The paper, "Research Commentary on Recommendations with Side Information: A Survey and Research Directions," provides a comprehensive survey of contemporary advancement in recommender systems augmented by side information. Recognizing the limitations of traditional recommender systems affected by data sparsity and cold start challenges, it thoughtfully categorizes a plethora of state-of-the-art methodologies that incorporate additional information to enhance recommendation accuracy and effectiveness.
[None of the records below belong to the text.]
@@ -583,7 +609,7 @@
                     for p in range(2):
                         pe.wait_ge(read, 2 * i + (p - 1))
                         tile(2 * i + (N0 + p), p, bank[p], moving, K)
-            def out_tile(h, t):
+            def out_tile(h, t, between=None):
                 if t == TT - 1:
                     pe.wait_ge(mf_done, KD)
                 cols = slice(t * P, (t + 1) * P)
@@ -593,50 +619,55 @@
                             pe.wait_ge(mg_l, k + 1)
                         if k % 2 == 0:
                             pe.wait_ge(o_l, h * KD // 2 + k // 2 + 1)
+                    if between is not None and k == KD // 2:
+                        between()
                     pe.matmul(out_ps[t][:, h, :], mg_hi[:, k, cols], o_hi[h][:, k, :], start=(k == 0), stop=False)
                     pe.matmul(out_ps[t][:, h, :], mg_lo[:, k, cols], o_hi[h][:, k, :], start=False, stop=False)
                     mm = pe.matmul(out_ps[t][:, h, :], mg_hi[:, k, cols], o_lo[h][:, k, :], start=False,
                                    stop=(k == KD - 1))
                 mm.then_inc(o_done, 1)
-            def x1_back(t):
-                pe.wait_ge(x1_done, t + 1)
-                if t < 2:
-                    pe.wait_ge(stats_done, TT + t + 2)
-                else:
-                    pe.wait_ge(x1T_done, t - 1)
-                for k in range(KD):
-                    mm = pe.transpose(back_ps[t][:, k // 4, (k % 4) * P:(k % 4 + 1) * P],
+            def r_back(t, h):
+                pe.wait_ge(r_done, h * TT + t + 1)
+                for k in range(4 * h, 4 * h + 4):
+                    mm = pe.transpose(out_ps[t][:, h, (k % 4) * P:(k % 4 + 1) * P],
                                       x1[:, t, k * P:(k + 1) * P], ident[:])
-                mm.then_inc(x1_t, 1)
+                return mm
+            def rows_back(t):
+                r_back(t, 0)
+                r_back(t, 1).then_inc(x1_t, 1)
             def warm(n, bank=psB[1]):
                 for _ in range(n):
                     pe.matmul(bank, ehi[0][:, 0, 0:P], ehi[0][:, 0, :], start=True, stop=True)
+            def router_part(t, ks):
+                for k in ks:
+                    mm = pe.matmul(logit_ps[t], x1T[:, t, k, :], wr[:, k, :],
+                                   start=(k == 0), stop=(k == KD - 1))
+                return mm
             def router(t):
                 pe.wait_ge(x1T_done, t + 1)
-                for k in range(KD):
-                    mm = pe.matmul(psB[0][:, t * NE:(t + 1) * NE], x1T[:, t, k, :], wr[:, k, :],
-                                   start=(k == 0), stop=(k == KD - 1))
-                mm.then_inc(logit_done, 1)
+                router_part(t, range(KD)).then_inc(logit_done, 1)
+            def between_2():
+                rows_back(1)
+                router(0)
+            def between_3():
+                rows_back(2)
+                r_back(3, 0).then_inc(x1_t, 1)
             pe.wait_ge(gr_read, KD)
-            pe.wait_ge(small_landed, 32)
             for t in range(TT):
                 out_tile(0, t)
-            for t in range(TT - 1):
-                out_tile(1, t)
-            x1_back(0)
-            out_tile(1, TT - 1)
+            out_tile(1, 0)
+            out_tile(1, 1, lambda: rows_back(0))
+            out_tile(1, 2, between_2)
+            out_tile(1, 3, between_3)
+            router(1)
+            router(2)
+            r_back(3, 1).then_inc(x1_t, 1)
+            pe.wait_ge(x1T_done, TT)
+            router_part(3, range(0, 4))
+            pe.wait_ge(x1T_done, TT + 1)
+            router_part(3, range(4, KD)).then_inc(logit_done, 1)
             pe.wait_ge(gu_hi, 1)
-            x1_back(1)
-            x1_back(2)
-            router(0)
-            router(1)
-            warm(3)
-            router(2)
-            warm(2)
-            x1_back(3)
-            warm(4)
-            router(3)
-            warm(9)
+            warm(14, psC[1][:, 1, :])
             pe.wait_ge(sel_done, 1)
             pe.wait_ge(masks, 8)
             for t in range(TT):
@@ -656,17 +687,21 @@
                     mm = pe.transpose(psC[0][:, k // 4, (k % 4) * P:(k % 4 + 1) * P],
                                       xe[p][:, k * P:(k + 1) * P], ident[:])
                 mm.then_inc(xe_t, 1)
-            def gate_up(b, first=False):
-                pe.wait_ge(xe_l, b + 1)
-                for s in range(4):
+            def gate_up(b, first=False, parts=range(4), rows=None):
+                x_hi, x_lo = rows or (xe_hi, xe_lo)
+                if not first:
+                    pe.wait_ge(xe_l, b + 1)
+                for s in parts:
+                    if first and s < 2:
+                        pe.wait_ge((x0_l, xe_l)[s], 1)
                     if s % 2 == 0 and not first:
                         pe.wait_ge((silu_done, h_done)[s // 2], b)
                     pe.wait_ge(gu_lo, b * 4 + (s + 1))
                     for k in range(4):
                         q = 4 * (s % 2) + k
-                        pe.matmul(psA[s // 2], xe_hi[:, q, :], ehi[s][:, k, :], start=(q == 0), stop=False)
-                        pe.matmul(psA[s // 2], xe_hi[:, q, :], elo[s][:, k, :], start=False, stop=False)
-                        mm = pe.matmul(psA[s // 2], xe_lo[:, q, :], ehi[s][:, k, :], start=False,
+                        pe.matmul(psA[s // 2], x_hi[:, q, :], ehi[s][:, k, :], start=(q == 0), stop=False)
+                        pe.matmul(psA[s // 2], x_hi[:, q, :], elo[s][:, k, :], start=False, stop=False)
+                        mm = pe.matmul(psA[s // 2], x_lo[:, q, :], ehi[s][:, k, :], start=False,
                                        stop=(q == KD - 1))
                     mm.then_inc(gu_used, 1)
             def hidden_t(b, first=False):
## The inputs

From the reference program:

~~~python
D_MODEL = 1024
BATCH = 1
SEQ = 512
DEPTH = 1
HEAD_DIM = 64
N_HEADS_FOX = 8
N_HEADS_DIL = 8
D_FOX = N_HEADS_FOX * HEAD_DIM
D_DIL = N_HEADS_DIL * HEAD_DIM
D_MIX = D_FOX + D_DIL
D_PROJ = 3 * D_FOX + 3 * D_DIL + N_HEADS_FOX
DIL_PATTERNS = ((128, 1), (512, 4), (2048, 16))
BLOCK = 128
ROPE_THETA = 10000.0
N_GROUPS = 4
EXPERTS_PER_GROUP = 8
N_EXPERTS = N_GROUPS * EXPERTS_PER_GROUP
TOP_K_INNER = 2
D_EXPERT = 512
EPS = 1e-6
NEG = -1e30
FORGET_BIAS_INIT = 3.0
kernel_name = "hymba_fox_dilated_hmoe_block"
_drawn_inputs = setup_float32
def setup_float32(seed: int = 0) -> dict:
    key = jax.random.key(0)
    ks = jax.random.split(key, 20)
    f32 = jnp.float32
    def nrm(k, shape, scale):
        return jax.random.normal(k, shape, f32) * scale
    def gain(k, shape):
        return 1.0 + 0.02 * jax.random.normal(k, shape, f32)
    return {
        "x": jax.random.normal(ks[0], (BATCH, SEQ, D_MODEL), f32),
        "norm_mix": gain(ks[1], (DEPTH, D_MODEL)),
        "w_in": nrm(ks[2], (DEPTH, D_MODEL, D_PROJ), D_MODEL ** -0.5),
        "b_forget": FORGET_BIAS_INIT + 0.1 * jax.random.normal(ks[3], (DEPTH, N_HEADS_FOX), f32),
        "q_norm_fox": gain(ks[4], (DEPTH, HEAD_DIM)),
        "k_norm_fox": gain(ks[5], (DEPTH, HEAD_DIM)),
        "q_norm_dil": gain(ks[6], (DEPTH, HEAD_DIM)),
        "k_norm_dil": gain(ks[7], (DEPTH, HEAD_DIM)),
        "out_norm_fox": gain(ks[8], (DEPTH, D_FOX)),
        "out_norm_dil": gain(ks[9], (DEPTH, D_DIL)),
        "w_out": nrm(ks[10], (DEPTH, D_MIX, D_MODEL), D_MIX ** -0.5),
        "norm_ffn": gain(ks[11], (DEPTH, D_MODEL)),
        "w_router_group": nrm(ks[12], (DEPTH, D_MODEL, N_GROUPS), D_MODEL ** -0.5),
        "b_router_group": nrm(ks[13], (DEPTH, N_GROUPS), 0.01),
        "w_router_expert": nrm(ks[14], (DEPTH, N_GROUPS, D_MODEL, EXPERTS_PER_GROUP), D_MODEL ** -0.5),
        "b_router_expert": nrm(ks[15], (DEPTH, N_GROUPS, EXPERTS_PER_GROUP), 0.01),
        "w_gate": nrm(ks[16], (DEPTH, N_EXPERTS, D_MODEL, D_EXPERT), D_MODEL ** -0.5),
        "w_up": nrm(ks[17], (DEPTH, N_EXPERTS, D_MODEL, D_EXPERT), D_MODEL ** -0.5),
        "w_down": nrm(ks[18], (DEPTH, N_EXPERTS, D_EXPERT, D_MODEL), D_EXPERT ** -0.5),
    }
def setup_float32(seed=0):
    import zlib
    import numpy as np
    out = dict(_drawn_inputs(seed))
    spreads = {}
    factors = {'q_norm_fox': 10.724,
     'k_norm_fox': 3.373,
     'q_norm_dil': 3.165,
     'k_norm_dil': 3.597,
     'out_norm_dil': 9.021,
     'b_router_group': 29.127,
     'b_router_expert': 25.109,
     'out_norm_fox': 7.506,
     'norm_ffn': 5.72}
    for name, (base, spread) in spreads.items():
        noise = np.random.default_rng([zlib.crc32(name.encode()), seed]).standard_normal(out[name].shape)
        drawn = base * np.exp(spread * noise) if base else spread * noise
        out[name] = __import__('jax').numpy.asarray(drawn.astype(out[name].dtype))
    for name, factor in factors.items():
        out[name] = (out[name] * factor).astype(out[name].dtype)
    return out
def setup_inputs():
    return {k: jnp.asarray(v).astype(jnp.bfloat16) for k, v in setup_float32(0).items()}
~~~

Classification of Recommender Systems

The paper segments the methodologies into memory-based methods, latent factor models, representation learning models, and deep learning models, each incorporating different types of side information. These include structured data like flat features, network features, feature hierarchies, knowledge graphs, and non-structured data, such as text, images, and videos.

Key Methodologies

  1. Memory-based Methods: These are among the earliest techniques used in recommender systems. Although less efficient for large-scale datasets due to their high computational costs, memory-based methods have been successfully combined with flat features and network features to improve recommendation quality.
  2. Latent Factor Models (LFMs): These models, including matrix factorization, tensor factorization, and factorization machines, decompose the high-dimensional interaction matrices into low-dimensional latent feature spaces. They effectively integrate side information like user-item features, social networks, and hierarchical data, thereby alleviating issues such as sparsity and cold start.
  3. Representation Learning Models (RLMs): Inspired by LLMs, RLMs capture local item relationships and learn item embeddings, which can be extended with side information such as item categories to enhance personalization.
  4. Deep Learning Models (DLMs): Leveraging the power of neural networks, DLMs hold promise for robust integration of both structured and non-structured side information. They excel in extracting high-level features through architectures such as multi-layer perceptrons, convolutional neural networks, recurrent neural networks, and attention mechanisms.

Insights and Implications

The discussion demonstrates the crucial role of side information in propelling the evolution of recommender systems. The integration of complex structures like knowledge graphs and attention mechanisms facilitates a nuanced understanding of user-item interactions, thereby enhancing the model's predictive capability. However, it is recognized that this comes at the cost of increased computational complexity, posing a challenge for scalability.

Future Directions

The paper identifies promising areas for future exploration, such as:

  • Deep Learning with Structured Information: There is potential in further optimizing deep architectures to natively accommodate complex side information, such as knowledge graphs in forms like meta-graphs or hyper-graphs.
  • Crowdsourcing Side Information: Developing methods to efficiently source high-quality side information through crowdsourcing mechanisms could substantially enrich data available for recommendations.
  • Integration with Novel Techniques: The exploration of side information in emerging domains such as reinforcement learning and adversarial recommendation remains vastly untapped.
  • Scenario-specific Applications: Specific recommendation scenarios, including cross-domain and package recommendation, can benefit significantly from the structured exploration and targeted use of side information.

Conclusion

This paper underscores the strategic infusion of side information into recommendation algorithms as a significant lever for improving recommendation performance. By providing a cohesive taxonomy and an in-depth analysis of state-of-the-art methodologies, it serves as an invaluable reference for researchers seeking to navigate the complex landscape of enhanced recommender systems. The call to action articulates a clear avenue for future research aimed at reducing computational burdens, optimizing algorithms, and exploring underutilized forms of side information, thereby fostering continued innovation in this vital field.